CHECK AGAINST DELIVERY
May 31st 2017
The need for the Tánaiste and Minister for Justice and Equality to outline what action will be taken on foot of the Supreme Court judgement yesterday in the case of an asylum seeker looking for work (N.V.H. v Minister for Justice & Equality and ors.)
- Deputies Fiona O'Loughlin, Bríd Smith and Mick Barry
I thank the Deputies for tabling this Topical Issue and it is a useful opportunity for me to outline some initial views to the House. Clearly this is an important judgement and its full implications are already being examined carefully. The Court itself recognises the complexities around this issue in that it acknowledges the Executive function in not only controlling who should enter the State but also to regulate the activities of non-citizens while in the State and has had to consider the distinctions of rights between citizens and non-citizens in the context of Article 41 (1) of the constitution.
The right of asylum seekers to work is an issue which I have raised previously and in fact both the Tánaiste and I had in recent weeks asked our officials to begin work to identify the options for and barriers to asylum seekers accessing the labour market in particular defined circumstances. Yesterday’s judgement gives this work increased emphasis and priority.
The judgement has concluded that an absolute ban on the right to work (as distinct from a time limit being set in legislation or some other means), is contrary to rights under Article 40.1 of the Constitution. The court recognises that this is a matter for the Executive and Legislature to consider and accordingly has adjourned consideration of the Order the Court should make for a period of six months. Full consideration of the judgement will be given over the coming period and it is expected that the State will make submissions to the Court in relation to the format of the order the Court is to make at the appropriate time.

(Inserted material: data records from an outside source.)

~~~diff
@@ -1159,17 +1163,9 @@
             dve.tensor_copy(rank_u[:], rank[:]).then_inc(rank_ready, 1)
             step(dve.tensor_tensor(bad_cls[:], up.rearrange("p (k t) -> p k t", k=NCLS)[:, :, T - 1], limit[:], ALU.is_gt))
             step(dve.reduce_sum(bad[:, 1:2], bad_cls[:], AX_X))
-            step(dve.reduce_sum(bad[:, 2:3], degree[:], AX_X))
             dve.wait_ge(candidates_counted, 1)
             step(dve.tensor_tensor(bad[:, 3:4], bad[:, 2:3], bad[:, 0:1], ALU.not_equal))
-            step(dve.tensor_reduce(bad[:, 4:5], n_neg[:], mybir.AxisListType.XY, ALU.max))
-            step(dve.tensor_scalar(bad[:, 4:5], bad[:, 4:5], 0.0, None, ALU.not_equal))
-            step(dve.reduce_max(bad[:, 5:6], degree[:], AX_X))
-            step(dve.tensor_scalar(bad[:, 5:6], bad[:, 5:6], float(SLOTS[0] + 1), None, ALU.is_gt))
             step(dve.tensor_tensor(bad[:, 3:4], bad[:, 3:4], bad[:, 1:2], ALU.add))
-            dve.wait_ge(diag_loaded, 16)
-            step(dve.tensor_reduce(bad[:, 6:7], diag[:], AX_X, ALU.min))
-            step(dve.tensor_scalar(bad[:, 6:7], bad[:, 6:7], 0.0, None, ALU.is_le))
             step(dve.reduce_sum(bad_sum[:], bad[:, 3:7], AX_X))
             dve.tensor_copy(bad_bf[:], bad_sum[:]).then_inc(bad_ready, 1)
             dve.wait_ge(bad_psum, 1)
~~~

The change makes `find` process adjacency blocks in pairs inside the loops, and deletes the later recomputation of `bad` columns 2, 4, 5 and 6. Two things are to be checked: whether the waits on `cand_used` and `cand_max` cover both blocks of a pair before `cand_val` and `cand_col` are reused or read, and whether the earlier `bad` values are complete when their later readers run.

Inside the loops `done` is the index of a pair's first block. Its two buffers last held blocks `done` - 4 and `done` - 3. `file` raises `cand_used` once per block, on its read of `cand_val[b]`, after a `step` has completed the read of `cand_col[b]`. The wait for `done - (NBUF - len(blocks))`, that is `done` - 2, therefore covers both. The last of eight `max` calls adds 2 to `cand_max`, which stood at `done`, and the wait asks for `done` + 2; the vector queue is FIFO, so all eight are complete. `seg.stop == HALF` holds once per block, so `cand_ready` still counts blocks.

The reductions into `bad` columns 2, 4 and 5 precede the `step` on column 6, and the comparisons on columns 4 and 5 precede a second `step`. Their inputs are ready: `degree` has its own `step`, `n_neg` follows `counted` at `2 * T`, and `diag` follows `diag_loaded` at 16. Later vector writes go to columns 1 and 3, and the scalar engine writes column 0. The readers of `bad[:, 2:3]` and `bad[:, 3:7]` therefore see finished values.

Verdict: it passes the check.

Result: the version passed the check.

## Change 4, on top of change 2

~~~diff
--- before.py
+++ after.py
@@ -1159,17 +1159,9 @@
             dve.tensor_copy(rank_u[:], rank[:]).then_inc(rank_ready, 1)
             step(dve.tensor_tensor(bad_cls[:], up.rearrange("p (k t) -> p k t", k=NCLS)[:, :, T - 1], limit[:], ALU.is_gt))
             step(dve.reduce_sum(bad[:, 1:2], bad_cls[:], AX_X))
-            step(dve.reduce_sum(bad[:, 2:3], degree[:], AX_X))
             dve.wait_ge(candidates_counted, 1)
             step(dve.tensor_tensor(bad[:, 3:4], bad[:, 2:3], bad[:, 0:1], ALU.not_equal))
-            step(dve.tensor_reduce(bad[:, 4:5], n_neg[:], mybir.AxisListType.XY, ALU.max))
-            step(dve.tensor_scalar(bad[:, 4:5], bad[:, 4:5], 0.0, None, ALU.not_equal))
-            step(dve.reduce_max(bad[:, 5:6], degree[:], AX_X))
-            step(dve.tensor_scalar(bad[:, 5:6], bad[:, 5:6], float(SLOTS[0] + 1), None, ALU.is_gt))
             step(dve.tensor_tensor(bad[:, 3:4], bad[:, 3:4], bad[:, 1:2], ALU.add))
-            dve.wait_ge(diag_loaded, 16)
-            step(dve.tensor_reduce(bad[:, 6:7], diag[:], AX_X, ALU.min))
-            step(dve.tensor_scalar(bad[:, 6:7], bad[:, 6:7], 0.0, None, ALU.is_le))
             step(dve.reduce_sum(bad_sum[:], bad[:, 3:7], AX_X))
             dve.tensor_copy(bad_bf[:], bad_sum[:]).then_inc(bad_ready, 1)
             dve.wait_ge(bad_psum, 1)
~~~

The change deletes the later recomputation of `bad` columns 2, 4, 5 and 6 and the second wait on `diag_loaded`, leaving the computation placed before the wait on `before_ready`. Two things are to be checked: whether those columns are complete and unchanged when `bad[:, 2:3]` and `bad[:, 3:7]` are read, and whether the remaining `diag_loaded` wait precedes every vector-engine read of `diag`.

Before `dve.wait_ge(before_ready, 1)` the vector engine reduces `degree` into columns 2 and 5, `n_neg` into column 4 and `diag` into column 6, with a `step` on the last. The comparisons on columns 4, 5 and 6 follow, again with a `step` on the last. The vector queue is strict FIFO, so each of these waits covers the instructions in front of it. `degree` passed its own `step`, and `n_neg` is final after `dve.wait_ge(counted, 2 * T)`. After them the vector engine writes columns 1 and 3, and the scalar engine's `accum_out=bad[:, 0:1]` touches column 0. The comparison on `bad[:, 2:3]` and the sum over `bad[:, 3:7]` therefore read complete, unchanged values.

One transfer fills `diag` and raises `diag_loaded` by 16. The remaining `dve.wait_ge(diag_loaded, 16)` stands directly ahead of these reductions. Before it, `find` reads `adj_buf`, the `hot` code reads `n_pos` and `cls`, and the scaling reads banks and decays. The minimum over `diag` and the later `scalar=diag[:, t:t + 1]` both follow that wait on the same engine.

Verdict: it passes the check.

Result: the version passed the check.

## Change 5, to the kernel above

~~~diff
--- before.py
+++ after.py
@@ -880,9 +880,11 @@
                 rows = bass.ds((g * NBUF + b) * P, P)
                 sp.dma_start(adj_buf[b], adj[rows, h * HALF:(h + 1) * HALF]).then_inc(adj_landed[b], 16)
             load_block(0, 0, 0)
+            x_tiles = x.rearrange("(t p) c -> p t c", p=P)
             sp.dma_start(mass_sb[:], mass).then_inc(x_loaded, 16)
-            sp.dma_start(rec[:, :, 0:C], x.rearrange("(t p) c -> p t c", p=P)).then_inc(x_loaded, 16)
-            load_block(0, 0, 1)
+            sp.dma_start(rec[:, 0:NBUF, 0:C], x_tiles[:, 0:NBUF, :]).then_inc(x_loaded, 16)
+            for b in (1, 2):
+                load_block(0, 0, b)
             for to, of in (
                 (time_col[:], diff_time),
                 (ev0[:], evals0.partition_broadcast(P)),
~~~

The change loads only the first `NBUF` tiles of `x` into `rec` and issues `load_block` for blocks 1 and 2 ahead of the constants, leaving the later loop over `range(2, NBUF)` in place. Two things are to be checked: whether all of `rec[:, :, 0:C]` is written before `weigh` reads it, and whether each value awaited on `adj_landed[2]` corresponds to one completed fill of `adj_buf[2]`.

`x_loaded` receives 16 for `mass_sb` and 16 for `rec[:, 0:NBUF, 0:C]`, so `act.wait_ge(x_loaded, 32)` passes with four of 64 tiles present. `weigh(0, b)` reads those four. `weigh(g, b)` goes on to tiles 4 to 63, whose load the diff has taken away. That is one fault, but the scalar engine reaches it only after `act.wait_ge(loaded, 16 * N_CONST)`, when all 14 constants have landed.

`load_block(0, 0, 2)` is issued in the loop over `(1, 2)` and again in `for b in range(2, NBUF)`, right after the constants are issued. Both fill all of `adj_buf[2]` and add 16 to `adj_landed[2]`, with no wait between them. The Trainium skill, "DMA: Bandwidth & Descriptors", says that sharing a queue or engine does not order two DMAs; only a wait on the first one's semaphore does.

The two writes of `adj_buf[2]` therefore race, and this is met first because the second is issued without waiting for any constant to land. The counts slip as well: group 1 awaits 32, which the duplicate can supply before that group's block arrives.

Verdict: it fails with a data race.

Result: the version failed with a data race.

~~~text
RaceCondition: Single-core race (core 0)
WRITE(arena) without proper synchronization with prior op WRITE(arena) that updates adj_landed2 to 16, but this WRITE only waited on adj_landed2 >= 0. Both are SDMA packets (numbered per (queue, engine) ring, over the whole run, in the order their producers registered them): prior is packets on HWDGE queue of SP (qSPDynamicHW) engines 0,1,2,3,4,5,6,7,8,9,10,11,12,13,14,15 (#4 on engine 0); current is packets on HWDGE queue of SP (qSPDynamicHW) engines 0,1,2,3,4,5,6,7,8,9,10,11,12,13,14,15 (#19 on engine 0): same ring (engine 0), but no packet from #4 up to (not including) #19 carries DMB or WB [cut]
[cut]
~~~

The judgement raises obvious policy, legal and operational issues and my Department, working with the Office of the Attorney General, and in consultation with other Departments, will be examining the impacts of the judgement in the coming period. Proposals will be brought to Government as soon as that process concludes. Contributions from members of this House to this process will also be carefully considered.
This judgement should not be looked at in isolation without recognising the considerable changes that have already been made to the system of international protection and improvements that have been made and are continuing to be made to the Direct Provision system. The new asylum legislation, commenced on 31st December last, is specifically designed to address the delays in decision making with consequent increased time spent in direct provision. Indeed positive determinations have been made in 115 cases in the first three months of this year; the result of which is that the individuals in question are fully entitled to access the labour market.
Regarding the overall length of stay in Direct Provision, since the Justice McMahon Group examined this, there has been a radical improvement in the length of time persons are in the Direct Provision system. Figures now show that 72% have been there for three years or less since the date of their application. This compares to 36% who were there for 3 years or less when the data was compiled for the Working Group in 2015. In other words, there has been a complete reversal in the profile of the length of stay since the Working Group examined the matter. These improvements are as a result of concerted efforts to deal with cases who are 5 or more years in the system.
Overall, 92% of the McMahon Report’s 173 recommendations are now implemented, partially implemented or are in progress. This is a significant increase on the 80% reported in the first audit of progress published last June. That is 121 of the recommendations are now implemented, with a further 38 recommendations partially implemented or in progress.
The McMahon report also focused on improvements on living conditions in Direct Provision Centres. A programme of independent living is being rolled out across the centres to enable residents to have access to self-catering options. Self-catering is now in operation in Mosney with further kitchens installed and becoming available for use by residents in centres in Clonakilty, Kinsale Road, Knocklisheen and St Patrick’s in Monaghan. In addition a food hall was opened at Mosney in January this year which allows residents to acquire their own food through a points system.
The question of the right to work is closely intertwined with the processing times for first instance decisions. In many EU Member States, the right to work is not an unfettered right, often arising after a particular period of time – usually 9 months to a year – and in many instances limited to particular job categories, etc. For example in Sweden and Portugal the granting of a right to work coincides with the withdrawal of financial supports. One of the principle aims of the International Protection Act is to process cases as quickly as possible so that persons who are granted a permission to stay have an automatic right to work. Providing a legal or practical limitation on the time taken to process an application for asylum is one option mentioned in the Judgement that may be permissible. This will be a matter for further consideration.
In conclusion, the full implications of the judgement is being examined, including wider implications in relation to the operation of the Common Travel Area and indeed the upcoming Brexit negotiations. However, what can be said is that the Government, through its various measures to improve processing rates is already moving to the stage whereby first instance decisions on status will be made as quickly as possible with persons granted status having automatic right to work. Clearly the alignment of these important developments will form part of the detailed consideration and response to yesterday’s Supreme Court Judgement.